HR professionals who don’t push back risk actively allowing unfair practices to become policy. Awele notes that she has seen this happen in two places repeatedly. The first is employment contracts: companies routinely require employees to give months of notice before leaving, while quietly reserving the right to terminate with immediate effect. The second is performance reviews: when appraisals are left entirely to individual managers, personal bias fills the gap that process should occupy, and employees who are disliked get penalized on paper regardless of their actual performance. In both cases, Awele says reducing bias isn’t complicated, it just requires HR to ask whether the system is genuinely fair before signing off on it.

  • Convenient compliance: Awele notes that organizations naturally lean toward self-interest, which is why objective systems matter. She points to appraisal committees as one practical fix in the case of performance reviews, where a group reviews manager recommendations rather than leaving the final word to one person. “Employers cite labor law when it’s going to be in their favor,” she says. “Otherwise, they don’t even know about its existence.”

Fixing this starts with actually talking to employees. Turnover happens even at top-tier companies, but Awele says churn drops when leaders ditch performative engagement and establish genuine alternative feedback forums. Methods like transparent town hall meetings where employees feel safe speaking up without judgment can make a world of difference.
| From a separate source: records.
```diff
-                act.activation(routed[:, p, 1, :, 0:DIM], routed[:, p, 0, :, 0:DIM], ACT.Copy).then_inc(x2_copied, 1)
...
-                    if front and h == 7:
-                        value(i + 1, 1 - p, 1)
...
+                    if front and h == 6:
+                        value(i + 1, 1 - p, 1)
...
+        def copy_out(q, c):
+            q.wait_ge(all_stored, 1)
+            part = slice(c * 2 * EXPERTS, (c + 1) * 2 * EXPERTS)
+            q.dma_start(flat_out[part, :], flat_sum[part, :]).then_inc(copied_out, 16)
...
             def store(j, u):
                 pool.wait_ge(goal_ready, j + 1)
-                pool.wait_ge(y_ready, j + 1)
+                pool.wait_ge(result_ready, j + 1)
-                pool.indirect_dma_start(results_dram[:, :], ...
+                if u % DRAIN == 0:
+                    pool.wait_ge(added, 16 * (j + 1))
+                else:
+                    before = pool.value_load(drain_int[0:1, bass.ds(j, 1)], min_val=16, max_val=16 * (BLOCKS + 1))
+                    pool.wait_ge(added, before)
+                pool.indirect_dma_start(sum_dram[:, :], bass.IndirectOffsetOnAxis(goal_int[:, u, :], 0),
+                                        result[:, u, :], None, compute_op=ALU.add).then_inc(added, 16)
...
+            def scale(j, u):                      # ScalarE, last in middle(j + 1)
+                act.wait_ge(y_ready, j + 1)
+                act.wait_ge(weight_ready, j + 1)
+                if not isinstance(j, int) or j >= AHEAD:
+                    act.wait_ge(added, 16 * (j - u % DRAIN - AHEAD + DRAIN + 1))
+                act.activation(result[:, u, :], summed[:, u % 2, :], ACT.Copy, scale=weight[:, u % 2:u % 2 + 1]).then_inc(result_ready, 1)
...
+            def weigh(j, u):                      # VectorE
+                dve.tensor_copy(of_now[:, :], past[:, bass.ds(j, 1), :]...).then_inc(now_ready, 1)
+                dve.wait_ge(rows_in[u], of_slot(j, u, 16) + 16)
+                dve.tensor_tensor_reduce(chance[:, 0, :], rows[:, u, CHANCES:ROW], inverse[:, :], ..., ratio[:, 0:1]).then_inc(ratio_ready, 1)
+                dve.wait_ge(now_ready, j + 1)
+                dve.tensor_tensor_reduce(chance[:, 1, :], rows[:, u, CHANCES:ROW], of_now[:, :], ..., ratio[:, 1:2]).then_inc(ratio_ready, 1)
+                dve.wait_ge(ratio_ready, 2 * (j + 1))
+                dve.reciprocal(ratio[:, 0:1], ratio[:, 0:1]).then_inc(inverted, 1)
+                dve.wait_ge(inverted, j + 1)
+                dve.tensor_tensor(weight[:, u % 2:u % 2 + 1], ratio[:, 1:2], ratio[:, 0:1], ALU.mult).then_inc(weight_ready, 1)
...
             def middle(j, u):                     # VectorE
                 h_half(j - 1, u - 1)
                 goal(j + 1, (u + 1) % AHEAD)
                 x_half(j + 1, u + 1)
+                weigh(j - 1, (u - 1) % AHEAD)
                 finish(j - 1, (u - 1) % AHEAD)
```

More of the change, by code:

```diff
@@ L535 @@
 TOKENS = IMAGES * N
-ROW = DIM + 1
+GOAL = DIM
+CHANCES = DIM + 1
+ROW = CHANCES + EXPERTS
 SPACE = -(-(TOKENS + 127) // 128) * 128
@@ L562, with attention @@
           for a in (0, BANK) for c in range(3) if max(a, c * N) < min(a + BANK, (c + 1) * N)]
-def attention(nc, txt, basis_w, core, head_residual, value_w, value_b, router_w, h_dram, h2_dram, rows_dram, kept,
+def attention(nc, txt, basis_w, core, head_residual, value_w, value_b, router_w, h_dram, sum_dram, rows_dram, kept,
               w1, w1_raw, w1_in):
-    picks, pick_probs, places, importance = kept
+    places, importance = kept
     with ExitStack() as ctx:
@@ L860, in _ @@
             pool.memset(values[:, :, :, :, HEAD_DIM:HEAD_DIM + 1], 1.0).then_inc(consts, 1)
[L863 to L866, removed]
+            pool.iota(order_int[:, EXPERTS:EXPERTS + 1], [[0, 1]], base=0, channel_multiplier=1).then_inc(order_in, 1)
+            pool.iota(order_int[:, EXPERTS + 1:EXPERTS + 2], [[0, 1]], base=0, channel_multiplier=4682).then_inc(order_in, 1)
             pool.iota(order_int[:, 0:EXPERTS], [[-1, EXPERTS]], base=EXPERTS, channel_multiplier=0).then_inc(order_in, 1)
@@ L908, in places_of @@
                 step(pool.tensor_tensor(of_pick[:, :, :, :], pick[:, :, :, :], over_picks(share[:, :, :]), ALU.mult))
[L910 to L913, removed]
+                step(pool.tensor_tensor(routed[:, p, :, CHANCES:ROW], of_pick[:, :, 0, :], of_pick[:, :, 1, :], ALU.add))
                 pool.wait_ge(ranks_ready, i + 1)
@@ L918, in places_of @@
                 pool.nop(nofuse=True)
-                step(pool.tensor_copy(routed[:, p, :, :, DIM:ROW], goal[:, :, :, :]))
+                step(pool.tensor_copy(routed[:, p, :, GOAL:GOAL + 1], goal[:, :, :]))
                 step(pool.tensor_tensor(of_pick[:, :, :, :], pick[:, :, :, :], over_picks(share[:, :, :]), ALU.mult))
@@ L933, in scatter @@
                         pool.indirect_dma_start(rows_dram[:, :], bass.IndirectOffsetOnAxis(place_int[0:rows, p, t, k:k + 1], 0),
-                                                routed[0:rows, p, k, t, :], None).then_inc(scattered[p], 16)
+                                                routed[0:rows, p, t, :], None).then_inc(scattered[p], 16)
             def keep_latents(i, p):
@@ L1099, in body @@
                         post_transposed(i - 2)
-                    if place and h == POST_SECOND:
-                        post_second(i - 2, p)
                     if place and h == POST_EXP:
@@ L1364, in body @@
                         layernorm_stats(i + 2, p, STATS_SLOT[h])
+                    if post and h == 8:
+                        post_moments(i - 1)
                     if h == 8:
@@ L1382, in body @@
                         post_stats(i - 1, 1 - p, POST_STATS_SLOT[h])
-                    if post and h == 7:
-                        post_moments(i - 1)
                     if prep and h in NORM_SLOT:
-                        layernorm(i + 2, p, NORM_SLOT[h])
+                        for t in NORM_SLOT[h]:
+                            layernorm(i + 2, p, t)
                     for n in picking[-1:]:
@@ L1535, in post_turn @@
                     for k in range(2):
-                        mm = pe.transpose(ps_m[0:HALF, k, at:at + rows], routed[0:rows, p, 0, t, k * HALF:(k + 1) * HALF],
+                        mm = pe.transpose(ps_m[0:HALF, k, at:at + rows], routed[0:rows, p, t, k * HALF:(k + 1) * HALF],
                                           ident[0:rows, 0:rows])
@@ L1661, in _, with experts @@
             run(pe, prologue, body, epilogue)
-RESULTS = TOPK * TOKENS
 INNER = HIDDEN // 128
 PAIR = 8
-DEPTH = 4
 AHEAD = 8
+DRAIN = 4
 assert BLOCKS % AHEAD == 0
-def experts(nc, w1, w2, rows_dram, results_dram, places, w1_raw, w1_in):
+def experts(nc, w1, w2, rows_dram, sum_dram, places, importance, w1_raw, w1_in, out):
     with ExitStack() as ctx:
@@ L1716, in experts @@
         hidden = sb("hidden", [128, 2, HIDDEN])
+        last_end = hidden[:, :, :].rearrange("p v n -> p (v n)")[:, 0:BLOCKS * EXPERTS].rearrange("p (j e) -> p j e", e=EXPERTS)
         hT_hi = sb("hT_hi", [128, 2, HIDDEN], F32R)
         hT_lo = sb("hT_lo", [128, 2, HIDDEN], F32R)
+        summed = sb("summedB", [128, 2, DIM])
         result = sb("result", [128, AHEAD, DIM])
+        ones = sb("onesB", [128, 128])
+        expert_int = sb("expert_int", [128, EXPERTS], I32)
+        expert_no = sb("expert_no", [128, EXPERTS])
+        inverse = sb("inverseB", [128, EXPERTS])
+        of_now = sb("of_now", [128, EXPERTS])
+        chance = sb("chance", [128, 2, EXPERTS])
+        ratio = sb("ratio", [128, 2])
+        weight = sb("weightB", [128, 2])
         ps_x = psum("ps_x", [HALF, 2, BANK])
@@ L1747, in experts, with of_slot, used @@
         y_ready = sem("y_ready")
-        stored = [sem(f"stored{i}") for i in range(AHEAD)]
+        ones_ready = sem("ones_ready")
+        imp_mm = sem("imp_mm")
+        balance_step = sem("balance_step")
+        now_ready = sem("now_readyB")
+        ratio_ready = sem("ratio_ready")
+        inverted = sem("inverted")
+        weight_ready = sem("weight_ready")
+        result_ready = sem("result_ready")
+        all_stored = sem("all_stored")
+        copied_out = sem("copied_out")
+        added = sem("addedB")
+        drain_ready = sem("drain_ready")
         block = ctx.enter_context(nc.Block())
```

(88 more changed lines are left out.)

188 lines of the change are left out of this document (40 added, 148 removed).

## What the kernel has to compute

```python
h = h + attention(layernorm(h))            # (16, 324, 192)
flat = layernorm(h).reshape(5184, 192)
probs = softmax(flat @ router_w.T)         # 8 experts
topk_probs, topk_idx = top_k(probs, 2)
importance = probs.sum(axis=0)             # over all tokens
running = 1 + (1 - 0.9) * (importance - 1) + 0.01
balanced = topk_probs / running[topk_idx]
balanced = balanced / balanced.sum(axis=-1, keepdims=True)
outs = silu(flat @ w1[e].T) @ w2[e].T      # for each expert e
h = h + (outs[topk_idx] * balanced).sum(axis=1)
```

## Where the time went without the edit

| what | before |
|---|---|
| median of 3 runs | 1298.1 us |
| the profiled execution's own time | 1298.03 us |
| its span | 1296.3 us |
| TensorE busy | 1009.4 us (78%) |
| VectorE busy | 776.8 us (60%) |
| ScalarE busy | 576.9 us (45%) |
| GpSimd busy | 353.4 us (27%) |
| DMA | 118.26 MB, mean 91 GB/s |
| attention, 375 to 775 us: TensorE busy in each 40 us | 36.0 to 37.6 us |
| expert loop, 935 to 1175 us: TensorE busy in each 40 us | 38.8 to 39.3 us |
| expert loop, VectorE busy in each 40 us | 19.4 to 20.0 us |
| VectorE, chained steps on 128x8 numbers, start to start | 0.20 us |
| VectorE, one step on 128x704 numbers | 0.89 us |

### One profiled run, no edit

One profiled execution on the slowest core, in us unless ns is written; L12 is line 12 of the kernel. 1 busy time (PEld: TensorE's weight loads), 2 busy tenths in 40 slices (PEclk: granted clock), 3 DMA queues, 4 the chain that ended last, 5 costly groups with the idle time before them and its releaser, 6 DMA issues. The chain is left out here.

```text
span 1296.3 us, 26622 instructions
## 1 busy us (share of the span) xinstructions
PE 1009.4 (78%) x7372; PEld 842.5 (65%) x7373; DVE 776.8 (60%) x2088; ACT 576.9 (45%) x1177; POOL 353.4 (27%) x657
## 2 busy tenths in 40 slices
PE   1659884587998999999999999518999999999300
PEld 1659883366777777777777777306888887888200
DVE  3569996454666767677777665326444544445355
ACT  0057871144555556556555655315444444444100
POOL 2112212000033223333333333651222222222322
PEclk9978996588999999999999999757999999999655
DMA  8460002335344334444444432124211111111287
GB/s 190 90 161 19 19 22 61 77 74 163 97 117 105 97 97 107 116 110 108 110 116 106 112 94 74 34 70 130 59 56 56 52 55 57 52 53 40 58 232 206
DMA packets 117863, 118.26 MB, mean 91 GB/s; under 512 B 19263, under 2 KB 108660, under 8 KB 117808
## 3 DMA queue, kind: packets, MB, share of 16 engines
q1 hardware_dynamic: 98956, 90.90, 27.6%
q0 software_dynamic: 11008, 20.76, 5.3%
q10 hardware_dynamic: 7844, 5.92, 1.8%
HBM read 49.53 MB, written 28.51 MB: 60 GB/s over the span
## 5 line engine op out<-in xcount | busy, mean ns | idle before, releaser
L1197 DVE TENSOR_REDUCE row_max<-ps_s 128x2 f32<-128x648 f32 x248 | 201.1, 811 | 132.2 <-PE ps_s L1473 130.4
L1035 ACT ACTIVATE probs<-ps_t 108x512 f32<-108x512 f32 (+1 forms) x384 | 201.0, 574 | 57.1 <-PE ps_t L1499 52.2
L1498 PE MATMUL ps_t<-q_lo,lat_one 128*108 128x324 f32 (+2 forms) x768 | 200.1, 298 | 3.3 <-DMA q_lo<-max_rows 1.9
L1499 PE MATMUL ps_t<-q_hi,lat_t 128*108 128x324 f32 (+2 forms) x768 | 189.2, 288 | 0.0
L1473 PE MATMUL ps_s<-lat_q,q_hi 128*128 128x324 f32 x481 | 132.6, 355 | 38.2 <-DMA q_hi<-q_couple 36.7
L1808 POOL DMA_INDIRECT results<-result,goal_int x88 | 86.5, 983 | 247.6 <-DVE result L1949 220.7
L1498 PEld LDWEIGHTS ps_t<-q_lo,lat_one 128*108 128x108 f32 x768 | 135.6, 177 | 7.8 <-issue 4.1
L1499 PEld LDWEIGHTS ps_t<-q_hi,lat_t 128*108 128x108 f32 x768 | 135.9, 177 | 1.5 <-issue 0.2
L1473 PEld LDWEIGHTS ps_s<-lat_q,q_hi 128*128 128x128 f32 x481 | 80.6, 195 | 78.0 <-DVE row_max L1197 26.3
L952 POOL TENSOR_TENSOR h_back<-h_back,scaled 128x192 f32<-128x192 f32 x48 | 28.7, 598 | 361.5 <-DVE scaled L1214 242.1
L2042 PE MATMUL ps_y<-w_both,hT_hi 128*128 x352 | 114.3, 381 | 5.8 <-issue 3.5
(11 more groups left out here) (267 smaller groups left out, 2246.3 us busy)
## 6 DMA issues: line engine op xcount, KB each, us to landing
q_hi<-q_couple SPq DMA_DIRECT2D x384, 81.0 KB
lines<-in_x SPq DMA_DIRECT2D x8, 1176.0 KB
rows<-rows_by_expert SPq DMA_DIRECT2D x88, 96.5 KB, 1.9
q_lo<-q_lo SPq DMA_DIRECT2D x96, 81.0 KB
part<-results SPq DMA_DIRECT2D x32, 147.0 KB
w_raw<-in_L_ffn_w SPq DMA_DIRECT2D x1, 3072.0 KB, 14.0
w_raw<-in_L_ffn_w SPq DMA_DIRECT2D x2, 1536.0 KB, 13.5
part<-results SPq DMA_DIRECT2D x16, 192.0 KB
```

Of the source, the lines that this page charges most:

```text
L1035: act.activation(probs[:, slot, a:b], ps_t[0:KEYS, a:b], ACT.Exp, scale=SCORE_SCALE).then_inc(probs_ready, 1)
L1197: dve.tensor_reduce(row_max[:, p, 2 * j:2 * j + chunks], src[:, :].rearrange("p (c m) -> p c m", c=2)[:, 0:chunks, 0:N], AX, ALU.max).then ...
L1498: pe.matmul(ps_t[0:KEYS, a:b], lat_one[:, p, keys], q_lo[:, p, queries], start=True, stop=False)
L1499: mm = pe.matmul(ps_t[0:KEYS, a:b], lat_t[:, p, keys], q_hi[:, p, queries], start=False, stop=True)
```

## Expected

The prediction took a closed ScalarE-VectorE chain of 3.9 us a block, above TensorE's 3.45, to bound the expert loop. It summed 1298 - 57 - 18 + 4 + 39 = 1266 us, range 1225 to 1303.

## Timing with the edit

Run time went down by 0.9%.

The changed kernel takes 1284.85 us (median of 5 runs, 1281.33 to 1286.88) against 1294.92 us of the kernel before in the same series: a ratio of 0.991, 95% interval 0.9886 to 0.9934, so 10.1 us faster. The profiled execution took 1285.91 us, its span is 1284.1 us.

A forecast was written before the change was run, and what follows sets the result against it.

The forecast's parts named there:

In her view, HR departments benefit from committing to turning employee feedback into actionable change and making sure the employee experience aligns with the employer brand.

  • Employees as partners: Awele says top-performing companies recognize that true engagement depends on treating employees as stakeholders and establishing practical boundaries around their well-being. “We need to have a safe and a conducive working environment where employees are heard,” Awele says. “When you make them feel like business partners and you listen, they don’t see it as work.”

  • Proactive pulse checks: She also highlights that most organizations only interview employees when they’re hired and when they’re leaving, which means they’re collecting feedback at the two moments when it’s least actionable. “What happened to stay interviews? People have been in the organization for three to five years. You want to find out, why are you still in the organization?” she says. “What is that thing we are doing well that has kept you for three to five years so that we can improve it?”

How HR professionals treat candidates is easy to overlook, but Awele highlights this shapes how the talent market sees the company more than almost anything else. Poor interactions discourage candidates and feed negative perceptions, regardless of what the organization communicates elsewhere. She is quick to defend the HR profession against stereotypes, but she emphasizes the weight on these representatives as the first point of contact for the enterprise.

  • Failing the vibe check: A single bad interaction destroys employer branding and drives away top talent. “The other day I walked into an interview, and the lady just yelled at me to put on my camera,” Awele says. “Now, this is the catch: it’s probably not toxic in the organization, but the brand ambassador, who is the HR person, was really horrible. I made my decision about the whole organization based on my interaction with this person.”

The ultimate lesson she shares is this: without objective protocols, any company can put themselves at risk. Rather than relying on personal whims, Awele advocates for strict guardrails. “You need to be sure that the organization is not exposed financially or legally,” she says. “Ensure that at every time, actions are backed up with policy. Any decision you’re making should be linked to organizational policy.”